Selasa 25 November – Senin 1 Desember 2014, Direktorat Sumberdaya Ikan Kementrian Kelautan dan Perikanan yang berkolaborasi dengan Pusat Kajian Sumber Daya Pesisir dan Lautan – Institut Pertanian Bogor (PKSPL-IPB), WWF-Indonesia, serta para “Learning Center” atau perwakilan dan LSM yang tersebar dari Aceh hingga Papua melaksanakan kegiatan acara TOT Evaluator EAFM di Hotel Duta Berlian, Dramaga, Bogor.
Pada kegiatan hari pertama Bapak Luky Adrianto selaku perwakilan dari NWG-2 memberikan pengantar mengenai kegiatan TOT EAFM kemudian diteruskan presentasi dari Dr.
Besweni mengenai penyediaan data pemantauan kapal penangkap dan pengangkut ikan. Acara hari ke dua hingga hari kelima adalah bagaimana cara menilai kinerja pengelolaan perikanan dengan masing-masing indicator yang terdapat pada 6 domain EAFM, antara lain domain Sumberdaya Ikan (SDI), Teknik Penangkapan Ikan, Habitat dan Ekosistem, Sosial, Ekonomi dan Kelembagaan setelah itu bagaimana cara melaporkan kesimpulan evaluasi agregat/komposit semua domain EAFM serta merekomendasikan saran dan tindak lanjut dari hasil evaluasi penilaian domain-domian tersebut.

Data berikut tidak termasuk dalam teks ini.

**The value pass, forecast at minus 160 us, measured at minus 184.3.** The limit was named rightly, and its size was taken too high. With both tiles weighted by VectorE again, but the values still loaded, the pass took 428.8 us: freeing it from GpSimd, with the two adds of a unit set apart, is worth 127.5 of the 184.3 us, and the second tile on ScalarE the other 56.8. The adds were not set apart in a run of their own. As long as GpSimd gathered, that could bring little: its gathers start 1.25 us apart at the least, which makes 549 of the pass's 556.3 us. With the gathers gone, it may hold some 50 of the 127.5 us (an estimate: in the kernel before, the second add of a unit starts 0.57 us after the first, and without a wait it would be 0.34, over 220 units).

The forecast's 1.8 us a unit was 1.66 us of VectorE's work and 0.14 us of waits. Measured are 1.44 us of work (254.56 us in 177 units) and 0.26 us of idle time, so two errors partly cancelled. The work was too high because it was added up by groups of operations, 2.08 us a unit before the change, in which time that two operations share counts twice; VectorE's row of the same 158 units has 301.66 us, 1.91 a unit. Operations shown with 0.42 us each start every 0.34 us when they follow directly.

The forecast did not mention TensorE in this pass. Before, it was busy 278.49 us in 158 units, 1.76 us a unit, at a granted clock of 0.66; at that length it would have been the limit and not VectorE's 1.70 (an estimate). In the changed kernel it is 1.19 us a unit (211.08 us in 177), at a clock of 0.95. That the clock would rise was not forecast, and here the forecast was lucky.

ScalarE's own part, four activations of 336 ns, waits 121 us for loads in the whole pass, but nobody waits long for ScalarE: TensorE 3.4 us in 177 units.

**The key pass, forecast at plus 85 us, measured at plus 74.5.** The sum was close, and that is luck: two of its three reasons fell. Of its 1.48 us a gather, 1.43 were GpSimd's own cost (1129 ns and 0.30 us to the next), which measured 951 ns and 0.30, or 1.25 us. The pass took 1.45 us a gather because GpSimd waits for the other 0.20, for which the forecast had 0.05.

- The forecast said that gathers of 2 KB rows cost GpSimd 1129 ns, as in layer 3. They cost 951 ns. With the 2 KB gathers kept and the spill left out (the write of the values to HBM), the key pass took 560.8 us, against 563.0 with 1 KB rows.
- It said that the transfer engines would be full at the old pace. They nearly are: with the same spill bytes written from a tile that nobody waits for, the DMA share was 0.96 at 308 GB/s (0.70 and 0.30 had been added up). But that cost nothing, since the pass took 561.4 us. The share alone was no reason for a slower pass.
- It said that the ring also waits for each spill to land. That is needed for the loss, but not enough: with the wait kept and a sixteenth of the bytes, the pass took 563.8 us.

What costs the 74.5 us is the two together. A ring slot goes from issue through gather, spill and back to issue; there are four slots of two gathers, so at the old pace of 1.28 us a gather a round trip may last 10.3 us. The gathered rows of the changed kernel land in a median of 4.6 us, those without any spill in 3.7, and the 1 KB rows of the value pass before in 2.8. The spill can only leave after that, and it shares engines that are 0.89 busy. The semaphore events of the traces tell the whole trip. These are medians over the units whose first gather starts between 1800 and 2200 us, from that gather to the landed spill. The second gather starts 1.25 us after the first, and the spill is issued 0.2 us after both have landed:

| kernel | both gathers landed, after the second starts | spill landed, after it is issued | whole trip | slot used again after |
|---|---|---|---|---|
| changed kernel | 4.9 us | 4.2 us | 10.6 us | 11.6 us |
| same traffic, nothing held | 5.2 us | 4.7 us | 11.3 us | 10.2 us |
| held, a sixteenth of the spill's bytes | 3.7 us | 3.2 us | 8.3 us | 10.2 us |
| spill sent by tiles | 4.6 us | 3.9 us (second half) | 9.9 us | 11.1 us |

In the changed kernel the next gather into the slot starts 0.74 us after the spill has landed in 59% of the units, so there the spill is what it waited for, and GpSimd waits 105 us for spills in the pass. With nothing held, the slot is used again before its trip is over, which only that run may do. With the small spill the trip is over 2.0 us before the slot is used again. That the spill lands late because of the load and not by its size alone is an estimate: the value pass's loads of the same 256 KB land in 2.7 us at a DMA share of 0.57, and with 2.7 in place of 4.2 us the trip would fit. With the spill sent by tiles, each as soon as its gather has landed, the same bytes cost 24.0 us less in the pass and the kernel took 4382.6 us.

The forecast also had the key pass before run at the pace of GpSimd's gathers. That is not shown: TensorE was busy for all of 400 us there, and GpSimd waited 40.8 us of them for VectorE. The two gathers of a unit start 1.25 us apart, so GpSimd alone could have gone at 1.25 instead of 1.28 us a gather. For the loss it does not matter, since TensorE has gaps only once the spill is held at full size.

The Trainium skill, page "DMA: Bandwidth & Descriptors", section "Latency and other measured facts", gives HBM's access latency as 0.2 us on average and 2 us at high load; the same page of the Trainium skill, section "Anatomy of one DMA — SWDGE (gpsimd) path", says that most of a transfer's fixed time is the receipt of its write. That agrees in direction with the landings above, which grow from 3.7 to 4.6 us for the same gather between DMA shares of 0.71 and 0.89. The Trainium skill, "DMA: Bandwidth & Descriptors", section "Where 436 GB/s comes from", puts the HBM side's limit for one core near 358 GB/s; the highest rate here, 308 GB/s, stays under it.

TAKA merupakan satu dari dua LSM di Indonesia selain Yayasan Mattirotasi sebagai penggiat isu perikanan dan kelautan yang menjadi bagian dalam acara yang sebagian besar hadir dari para pakar dan akademisi bidang perikanan dan kelautan dari Universitas Syiah Kuala, Aceh ; Universitas Bung Hatta, Padang ; IPB ; UNIBRAW ; UGM ; UNPAD ; UNUD ; UNHAS ; UNSTRAD ; UNSOED ; UTU ; UNIPA yang berkomitmen mendukung dalam pengawalan implementasi dari EAFM.
Melalui prinsip-prisnsipnya, EAFM akan menjamin ketersediaan sumber saya ikan secara berkelanjutan di Indonesia dan menjadi praktik pengelolaan perikanan yang terpadu dengan mempertimbangkan keserasian terhadap dinamika ekosistem dan harmonisasi sektoral. Hal ini sejalan dengan misi dan visi TAKA dalam menggunakan ilmu pengetahuan untuk mendukung pengelolaan sumberdaya laut dan pesisir secara berkelanjutan. Selanjutnya, TAKA beserta para learning center, functional, serta stake holdel terkait, bersama-sama akan mengimplementasikan EAFM di WPP-NRI di masing-masing wilayah guna menuju perikanan Indonesia lestari untuk kesejahteraan masyarakat.